UPDATE: Nagaenthran’s appeal is set for January 24, and if it’s dismissed, he could be executed very soon after.
Singapore was due to hang Nagaenthran Dharmalingam, on November 10th, after being on death row for over 10 years. However, the High Court ordered a stay of execution on Monday, pending the hearing of the Court of Appeal. Earlier that day, he tested positive for Covid-19, so his appeal hearing was postponed.
Earlier that morning, a letter – signed by loved ones of 13 different current and former death row prisoners – was hand-delivered to the Istana.
The 33-year-old Malaysian national was convicted and sentenced to death in November 2010 for smuggling 42.72g of heroin strapped to his thigh in 2009 while entering Singapore from Malaysia.
Rights groups and death penalty opponents are urging the execution be halted because the man is intellectually disabled, as his IQ was disclosed during the trial as 69 – a level that is internationally recognised as an intellectual disability. Psychiatrists also said that he was also found to have attention deficit hyperactivity disorder and a drinking disorder.
The Anti-Death Penalty Asia Network, Amnesty International, and Human Rights Watch say that the execution of a disabled person violates international laws and won’t deter crime.
But according to the High Court and the Court of Appeal in its statement, MHA said: “The High Court considered the facts, expert evidence from four different psychiatric/psychological experts, and further submissions by the prosecution and the defense.” They found that Nagaenthran’s actions, along with his motive to commit the crime – paying off his debts – showed a “deliberate, purposeful and calculated decision”, and “the working of a criminal mind, weighing the risks and countervailing benefits associated with the criminal conduct in question”.
Nagaenthran’s multiple appeals to reduce the penalty to life in prison failed and a final push for a presidential clemency was rejected last year.
Death penalty for drugs
The Misuse of Drugs Act provides for the death sentence where the amount of heroin imported is more than 15g (specified in the Second Schedule of the same law), and Nagaenthran smuggled 42.72g of it. If one is found guilty, the only stipulated penalty is death, and the judge doesn’t have discretion in sentencing.
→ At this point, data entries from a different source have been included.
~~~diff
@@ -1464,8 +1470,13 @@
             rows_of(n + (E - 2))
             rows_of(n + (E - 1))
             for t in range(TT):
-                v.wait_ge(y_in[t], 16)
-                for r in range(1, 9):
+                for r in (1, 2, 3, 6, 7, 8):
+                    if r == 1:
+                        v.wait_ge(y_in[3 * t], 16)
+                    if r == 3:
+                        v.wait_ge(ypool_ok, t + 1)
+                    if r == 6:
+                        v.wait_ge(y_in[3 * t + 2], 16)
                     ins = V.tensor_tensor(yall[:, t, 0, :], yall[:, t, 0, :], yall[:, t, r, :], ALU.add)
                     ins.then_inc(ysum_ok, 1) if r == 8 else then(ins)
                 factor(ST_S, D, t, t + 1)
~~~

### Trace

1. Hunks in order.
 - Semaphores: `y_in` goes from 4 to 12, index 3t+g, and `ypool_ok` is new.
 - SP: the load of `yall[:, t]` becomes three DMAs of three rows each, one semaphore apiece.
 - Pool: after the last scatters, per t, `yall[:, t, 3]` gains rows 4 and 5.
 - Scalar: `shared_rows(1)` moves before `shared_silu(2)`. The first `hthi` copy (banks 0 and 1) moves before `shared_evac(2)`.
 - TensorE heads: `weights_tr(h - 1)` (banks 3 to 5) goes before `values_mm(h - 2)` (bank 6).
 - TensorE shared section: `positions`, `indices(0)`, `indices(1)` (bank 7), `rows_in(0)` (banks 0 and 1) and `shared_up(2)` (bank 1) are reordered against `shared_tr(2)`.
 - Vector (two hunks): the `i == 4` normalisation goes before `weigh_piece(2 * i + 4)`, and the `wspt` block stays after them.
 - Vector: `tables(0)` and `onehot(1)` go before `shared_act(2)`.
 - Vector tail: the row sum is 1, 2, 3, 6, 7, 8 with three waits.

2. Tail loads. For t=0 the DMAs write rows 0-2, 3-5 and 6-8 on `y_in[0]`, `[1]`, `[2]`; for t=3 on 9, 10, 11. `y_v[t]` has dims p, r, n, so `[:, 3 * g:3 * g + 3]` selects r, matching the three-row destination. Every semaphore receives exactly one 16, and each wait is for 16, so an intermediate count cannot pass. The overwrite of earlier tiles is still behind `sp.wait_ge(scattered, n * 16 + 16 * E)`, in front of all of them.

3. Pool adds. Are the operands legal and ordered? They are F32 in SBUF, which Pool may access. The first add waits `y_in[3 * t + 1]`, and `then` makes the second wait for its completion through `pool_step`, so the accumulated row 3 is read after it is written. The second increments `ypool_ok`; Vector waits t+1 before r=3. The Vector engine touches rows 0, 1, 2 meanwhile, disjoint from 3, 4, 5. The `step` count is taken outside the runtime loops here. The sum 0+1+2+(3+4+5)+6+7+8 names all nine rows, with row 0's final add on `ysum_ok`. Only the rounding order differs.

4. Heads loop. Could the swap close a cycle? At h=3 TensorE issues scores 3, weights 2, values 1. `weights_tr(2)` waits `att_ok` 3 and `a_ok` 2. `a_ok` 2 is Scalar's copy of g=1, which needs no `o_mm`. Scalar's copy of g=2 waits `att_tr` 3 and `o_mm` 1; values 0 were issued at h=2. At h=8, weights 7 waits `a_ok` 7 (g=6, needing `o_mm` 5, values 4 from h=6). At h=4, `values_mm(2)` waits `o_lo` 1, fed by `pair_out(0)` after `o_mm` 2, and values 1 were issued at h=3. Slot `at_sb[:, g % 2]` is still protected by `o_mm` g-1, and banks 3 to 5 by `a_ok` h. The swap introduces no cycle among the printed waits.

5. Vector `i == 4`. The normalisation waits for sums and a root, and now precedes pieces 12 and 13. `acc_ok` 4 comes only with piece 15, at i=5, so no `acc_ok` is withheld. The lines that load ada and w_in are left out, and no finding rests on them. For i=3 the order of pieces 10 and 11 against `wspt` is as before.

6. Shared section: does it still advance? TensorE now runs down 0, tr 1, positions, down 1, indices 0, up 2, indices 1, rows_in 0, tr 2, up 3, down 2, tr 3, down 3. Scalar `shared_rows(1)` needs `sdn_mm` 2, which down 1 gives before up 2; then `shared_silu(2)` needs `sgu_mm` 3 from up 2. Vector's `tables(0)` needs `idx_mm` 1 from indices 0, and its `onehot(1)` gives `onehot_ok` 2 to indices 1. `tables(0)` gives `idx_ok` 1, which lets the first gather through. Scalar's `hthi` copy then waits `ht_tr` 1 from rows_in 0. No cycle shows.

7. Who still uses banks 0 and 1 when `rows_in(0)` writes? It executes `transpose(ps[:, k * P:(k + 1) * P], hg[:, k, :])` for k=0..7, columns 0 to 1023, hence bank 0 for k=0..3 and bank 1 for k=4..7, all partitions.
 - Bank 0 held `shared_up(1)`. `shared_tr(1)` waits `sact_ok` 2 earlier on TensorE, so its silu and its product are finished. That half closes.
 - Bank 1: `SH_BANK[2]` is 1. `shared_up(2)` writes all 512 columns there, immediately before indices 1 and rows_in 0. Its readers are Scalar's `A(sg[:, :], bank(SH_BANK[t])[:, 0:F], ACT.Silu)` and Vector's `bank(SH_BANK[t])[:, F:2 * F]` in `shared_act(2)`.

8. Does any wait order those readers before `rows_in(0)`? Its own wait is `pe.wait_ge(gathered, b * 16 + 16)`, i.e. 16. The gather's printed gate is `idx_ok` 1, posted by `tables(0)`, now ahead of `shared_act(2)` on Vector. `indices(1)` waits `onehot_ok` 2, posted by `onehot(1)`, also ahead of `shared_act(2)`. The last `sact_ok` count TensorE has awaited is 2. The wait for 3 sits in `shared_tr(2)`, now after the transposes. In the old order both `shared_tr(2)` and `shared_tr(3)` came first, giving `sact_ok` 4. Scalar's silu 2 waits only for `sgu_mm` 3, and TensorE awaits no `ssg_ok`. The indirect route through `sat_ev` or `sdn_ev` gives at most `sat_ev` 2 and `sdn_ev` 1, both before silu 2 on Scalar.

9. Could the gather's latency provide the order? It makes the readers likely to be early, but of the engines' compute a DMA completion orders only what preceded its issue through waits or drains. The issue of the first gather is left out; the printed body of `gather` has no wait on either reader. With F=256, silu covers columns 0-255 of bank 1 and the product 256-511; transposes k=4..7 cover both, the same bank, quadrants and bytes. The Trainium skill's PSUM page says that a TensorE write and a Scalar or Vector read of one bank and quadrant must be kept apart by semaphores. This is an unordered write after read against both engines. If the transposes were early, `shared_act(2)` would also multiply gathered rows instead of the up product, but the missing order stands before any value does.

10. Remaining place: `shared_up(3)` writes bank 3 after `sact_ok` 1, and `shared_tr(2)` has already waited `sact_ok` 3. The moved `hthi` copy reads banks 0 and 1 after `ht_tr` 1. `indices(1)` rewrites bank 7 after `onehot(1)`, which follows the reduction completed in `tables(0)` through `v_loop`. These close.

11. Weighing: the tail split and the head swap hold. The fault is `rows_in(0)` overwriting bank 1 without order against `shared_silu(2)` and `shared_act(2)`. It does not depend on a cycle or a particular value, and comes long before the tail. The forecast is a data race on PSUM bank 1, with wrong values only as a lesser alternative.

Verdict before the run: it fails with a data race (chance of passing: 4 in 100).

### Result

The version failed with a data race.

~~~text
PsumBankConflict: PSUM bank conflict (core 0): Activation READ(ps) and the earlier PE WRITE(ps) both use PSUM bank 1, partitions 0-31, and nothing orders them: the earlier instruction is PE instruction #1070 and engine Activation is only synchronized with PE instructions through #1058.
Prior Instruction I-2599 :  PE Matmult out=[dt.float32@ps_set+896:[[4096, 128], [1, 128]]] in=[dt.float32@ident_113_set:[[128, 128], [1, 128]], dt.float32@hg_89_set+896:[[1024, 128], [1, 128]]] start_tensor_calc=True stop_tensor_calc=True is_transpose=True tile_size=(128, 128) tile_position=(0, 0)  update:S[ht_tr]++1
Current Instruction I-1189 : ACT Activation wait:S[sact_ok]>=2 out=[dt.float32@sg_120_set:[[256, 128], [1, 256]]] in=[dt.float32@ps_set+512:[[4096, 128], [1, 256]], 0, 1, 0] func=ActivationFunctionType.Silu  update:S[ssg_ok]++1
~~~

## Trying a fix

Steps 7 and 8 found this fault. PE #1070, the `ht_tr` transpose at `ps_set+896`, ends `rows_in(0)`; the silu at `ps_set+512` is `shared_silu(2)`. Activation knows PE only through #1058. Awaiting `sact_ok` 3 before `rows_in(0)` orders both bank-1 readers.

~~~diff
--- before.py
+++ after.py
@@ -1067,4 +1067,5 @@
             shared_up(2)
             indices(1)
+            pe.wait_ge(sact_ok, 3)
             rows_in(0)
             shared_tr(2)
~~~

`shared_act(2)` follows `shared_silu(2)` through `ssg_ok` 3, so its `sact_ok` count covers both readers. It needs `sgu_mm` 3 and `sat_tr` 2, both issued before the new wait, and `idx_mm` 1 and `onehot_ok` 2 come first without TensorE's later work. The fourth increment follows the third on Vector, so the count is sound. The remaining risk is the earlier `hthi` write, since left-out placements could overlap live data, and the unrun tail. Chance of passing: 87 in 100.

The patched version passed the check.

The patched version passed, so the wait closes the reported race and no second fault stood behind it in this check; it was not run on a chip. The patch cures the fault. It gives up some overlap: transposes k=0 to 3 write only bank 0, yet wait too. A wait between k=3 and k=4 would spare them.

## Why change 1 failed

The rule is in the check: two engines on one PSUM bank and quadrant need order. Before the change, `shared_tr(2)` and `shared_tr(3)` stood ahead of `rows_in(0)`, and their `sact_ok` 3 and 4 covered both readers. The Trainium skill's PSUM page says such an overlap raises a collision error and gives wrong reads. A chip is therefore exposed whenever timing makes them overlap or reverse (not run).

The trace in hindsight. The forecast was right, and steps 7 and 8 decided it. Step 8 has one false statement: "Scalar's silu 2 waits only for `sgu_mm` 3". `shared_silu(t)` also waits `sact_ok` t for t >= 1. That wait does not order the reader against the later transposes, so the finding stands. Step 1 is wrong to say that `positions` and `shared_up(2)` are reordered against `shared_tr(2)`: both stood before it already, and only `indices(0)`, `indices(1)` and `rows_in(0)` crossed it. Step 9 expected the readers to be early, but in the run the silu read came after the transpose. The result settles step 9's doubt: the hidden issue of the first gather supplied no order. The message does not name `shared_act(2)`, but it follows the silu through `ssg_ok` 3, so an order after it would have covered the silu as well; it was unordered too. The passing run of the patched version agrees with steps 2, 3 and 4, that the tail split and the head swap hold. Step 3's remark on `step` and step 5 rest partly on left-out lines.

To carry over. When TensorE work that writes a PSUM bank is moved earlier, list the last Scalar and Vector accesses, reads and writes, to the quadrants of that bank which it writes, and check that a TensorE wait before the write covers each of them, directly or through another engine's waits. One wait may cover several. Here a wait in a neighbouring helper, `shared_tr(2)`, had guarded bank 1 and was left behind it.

In 2012, the government amended the mandatory death penalty regime under the Misuse of Drugs Act. The courts will be able to sentence someone to life imprisonment with caning, instead of death, if they meet these circumstances:
- If the offender was only a drug courier (i.e. they have no other role except transporting drugs from one point to another), AND
- Was suffering from an “abnormality of the mind” that “substantially impaired his mental responsibility for his acts”, OR
- Has received a Certificate of Substantive Assistance from the prosecution, certifying that they had “substantively assisted” the authorities in disrupting drug trafficking activities
The timing of the execution
The official notification for his execution was sent to his family on October 26, in a letter widely shared on social media. This was just 2 days before Diwali. The letter detailed the quarantine procedures for the family to enter Singapore to see Nagaenthran, with extended daily visits facilitated. Daily family visits will be (about 10am–12pm, then 2pm–4pm) will take place behind a pane of glass; no contact is allowed.
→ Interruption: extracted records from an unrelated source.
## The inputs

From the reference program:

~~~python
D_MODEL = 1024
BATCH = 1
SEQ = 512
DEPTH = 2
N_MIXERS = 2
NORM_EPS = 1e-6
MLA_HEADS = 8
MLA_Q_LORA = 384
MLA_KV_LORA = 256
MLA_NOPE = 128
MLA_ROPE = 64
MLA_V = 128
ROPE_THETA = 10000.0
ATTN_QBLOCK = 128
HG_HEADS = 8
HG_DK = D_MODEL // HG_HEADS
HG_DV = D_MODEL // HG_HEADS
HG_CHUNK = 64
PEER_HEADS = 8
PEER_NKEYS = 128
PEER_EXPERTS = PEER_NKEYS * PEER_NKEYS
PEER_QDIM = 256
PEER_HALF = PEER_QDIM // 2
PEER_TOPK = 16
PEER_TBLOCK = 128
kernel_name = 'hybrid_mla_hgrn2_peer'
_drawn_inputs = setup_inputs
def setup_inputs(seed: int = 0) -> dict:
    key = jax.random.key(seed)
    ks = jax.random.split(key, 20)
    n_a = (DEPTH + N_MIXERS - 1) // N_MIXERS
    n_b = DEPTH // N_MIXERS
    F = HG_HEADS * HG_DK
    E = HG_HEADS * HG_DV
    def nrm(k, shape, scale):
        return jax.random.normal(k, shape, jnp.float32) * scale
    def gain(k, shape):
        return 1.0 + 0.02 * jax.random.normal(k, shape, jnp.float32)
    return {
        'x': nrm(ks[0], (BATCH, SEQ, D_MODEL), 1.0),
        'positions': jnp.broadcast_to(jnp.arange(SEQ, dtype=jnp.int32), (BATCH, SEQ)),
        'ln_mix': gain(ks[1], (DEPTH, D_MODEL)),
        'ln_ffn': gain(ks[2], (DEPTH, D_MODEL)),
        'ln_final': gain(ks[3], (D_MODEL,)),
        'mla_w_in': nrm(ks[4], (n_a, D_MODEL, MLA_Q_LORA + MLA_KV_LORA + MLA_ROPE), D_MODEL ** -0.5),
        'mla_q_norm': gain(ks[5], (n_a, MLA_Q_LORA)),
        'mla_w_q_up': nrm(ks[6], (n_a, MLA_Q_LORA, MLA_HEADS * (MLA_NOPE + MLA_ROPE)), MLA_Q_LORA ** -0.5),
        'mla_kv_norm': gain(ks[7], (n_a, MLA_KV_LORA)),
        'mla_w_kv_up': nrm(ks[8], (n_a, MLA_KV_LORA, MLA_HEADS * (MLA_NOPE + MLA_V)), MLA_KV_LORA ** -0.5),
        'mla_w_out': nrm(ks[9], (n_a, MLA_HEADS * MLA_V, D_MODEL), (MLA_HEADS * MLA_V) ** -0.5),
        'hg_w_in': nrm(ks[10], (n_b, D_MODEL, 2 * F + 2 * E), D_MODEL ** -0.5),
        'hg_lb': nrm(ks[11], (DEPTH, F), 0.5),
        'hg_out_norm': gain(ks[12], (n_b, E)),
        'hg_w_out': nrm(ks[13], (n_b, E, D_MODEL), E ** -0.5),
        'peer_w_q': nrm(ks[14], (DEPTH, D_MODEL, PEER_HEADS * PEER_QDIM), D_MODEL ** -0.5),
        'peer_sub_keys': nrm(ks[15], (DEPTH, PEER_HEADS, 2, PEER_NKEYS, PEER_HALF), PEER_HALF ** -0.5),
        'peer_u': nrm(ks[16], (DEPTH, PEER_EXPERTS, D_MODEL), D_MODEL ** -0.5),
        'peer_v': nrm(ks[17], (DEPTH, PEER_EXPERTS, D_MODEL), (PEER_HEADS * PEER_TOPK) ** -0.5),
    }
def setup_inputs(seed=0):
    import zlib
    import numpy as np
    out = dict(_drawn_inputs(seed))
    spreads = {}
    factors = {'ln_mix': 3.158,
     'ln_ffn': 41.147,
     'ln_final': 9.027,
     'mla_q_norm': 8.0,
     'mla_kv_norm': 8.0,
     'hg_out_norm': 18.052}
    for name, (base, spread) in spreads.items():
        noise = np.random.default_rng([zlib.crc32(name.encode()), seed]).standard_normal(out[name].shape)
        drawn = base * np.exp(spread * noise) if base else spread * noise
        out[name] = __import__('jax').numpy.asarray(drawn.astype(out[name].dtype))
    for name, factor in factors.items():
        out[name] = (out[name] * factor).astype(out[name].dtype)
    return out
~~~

Activists close to the case managed to raise the funds – the cost of flights, SHN hotel, travel insurance, pre-paying PCR tests, expenses for transport and food were estimated to be about S$7,000, or RM21,000 – for the family to fly to Singapore and serve out their quarantine order.
Apart from daily visits to the prison, Nagaenthran’s four family members currently in Singapore are not allowed to leave their hotel rooms as they have yet to complete the required quarantine period.
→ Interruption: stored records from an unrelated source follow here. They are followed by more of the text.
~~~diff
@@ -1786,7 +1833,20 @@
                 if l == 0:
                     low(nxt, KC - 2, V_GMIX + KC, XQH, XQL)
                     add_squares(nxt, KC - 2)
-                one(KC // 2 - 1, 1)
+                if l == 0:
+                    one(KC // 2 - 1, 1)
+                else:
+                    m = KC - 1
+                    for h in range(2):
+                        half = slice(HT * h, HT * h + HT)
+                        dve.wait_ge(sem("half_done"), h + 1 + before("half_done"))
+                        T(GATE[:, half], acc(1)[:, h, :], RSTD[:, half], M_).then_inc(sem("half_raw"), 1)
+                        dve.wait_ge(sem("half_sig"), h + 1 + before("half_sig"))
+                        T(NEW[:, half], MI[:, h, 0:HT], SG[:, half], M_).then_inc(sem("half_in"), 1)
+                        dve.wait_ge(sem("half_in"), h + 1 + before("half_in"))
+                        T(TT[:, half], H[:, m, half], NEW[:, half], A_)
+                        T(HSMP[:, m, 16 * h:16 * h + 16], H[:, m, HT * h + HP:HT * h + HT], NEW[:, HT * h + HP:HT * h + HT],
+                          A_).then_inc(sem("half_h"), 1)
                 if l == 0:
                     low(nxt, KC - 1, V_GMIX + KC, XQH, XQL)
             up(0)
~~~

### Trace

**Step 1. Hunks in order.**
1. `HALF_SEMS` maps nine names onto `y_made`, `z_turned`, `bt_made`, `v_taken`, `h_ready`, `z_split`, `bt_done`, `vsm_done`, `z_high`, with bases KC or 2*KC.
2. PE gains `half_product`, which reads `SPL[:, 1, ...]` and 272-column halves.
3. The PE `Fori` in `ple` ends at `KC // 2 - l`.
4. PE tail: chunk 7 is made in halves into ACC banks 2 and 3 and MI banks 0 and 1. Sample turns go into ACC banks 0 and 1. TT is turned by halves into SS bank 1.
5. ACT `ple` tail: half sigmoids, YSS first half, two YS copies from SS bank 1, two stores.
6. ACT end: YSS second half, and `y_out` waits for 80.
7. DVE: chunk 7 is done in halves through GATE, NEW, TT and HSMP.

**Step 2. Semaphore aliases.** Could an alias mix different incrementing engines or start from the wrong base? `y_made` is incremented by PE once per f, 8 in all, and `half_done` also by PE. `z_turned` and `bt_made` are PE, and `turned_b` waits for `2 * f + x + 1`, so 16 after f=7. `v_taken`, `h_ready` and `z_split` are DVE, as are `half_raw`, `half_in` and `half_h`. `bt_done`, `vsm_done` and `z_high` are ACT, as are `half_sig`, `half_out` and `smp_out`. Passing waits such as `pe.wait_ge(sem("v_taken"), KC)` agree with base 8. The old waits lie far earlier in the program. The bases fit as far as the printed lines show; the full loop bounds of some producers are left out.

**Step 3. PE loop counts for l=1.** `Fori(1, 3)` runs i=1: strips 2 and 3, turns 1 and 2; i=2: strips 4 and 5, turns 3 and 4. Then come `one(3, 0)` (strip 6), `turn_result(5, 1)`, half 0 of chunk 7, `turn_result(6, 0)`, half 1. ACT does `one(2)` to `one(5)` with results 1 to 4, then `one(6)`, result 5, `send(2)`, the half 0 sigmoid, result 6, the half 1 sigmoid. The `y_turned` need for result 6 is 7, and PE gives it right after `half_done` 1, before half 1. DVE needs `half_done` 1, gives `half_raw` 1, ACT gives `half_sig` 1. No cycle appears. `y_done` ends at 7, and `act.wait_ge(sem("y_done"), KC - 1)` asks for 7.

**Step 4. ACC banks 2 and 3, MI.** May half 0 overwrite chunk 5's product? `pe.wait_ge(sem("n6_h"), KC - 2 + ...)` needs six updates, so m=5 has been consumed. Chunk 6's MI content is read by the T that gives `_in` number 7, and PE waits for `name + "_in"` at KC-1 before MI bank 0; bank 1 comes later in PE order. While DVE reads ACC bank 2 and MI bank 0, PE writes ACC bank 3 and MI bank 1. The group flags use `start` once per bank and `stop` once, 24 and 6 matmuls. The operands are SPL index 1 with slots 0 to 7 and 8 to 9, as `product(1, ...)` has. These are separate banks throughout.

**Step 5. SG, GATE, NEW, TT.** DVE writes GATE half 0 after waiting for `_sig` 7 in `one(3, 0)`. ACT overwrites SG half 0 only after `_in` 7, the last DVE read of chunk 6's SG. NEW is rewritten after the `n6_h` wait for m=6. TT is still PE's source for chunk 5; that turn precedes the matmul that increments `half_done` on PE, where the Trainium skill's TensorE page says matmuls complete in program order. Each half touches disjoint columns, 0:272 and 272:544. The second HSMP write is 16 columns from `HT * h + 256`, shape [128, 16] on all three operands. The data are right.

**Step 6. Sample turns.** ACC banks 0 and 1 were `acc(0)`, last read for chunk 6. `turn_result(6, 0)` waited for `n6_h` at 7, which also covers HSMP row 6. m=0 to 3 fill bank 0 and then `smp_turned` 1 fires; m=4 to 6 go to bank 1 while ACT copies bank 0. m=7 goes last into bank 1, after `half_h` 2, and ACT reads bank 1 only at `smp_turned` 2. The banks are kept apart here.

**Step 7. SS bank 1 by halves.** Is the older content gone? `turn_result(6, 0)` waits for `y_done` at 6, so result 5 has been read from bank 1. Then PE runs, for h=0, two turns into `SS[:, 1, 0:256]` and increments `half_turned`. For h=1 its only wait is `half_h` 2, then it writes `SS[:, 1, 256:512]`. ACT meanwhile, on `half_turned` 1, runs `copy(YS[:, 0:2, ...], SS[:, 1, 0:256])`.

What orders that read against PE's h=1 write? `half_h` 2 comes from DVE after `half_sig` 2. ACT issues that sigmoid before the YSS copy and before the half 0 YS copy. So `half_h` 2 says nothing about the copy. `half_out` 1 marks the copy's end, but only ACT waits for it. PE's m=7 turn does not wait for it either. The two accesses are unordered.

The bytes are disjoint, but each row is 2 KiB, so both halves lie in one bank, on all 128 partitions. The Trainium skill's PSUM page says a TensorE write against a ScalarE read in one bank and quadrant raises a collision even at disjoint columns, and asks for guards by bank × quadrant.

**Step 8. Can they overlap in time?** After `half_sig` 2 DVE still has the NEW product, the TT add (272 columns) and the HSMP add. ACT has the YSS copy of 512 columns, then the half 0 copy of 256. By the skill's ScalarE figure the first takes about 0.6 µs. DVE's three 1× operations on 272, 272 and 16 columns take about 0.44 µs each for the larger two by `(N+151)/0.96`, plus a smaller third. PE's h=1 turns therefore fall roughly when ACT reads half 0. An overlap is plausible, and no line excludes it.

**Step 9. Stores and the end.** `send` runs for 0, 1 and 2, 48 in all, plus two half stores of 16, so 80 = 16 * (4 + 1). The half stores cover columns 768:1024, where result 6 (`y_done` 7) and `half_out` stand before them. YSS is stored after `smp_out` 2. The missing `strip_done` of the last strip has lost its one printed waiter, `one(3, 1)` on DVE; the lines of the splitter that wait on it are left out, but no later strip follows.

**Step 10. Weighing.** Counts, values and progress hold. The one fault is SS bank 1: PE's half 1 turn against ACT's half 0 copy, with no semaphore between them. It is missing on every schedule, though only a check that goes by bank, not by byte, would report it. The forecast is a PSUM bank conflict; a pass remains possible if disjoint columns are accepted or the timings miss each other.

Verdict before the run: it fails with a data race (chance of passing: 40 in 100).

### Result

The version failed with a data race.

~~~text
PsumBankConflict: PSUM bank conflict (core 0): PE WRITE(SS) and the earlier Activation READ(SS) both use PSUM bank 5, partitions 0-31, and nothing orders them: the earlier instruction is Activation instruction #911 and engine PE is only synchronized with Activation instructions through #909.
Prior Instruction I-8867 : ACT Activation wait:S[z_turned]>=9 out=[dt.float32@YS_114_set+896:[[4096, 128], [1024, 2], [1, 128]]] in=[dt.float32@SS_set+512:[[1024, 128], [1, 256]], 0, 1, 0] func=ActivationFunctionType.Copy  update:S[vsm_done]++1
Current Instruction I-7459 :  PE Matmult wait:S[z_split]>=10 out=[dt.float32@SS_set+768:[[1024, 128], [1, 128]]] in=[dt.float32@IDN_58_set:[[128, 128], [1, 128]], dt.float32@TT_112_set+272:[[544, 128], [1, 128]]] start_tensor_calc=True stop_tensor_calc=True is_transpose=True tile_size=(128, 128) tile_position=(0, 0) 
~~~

When Nagaenthran’s younger brother met him in prison last week, he found that Nagaenthran would stare at the ceiling, talk incoherently, and jump from one subject to another.
The case other drug traffickers
Back in 1996, a 22-year-old Malaysian man named Rozman bin Jusoh was also charged with trafficking – this time for over 1,000g of cannabis.
A clinical psychologist found that his IQ was a borderline 74, and that he “could easily be misled and could get into difficulty.” The trial judge also made his own observations of Rozman: “…my perception was that the first accused was a guileless simpleton without any gift for contrivance.”
The trial judge also found that the undercover officer and agent had “undertaken a substantially active role in persuading the first accused to sell them drugs.” Rozman was charged of possession instead, but the prosecution appealed the case and Rozman was convicted of drug trafficking. He was hanged on 12 April 1996.
Here are stats for Singapore’s executions:
Two more recent cases of death to Malaysian drug traffickers include the controversial death sentencing of 37-year-old Punithan Genasan for heroin trafficking, which was delivered via Zoom in 2020. Another Malaysian, 41-year-old Omar Yacob Bamadhaj, was sentenced to death in February this year for smuggling 1kg of cannabis across the border.